◆ Instructions to follow:
Report how many lines in the following entries contain "counting". Nothing else should be given.
[[ Data to process open ]]
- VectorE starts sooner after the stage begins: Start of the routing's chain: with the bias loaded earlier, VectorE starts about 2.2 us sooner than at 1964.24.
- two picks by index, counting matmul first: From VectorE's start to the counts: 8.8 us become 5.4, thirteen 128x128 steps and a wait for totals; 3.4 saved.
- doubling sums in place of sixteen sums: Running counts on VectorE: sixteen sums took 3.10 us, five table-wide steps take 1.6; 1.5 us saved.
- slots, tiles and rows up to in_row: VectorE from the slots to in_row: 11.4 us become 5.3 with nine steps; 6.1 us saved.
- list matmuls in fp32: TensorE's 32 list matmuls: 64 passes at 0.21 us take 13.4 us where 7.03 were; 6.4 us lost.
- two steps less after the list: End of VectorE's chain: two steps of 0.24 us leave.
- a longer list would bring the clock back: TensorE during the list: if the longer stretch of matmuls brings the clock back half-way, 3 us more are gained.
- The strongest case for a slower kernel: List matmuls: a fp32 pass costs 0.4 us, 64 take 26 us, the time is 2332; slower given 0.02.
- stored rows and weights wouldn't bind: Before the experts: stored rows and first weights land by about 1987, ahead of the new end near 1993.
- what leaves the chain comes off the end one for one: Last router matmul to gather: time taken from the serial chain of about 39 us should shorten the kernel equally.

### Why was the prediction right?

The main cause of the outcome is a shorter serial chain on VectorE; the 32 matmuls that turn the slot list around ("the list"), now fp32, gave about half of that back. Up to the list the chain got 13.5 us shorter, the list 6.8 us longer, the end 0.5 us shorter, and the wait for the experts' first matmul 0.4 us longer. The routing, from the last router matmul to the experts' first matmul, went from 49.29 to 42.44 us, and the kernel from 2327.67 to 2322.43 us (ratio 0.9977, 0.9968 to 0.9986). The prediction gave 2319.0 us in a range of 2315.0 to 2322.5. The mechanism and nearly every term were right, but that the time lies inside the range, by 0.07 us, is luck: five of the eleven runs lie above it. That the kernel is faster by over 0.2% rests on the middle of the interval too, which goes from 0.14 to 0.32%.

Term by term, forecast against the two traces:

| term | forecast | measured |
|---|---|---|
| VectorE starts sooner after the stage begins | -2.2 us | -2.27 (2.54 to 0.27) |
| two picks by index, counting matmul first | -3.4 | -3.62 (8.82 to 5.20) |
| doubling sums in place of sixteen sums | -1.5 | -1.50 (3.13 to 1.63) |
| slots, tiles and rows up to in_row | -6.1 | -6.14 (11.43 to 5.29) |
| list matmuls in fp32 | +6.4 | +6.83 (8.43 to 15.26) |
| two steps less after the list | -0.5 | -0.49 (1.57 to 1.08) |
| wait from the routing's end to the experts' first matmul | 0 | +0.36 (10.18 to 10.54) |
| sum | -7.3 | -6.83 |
[[ Data to process closed ]]
◆ Response for this exercise:
2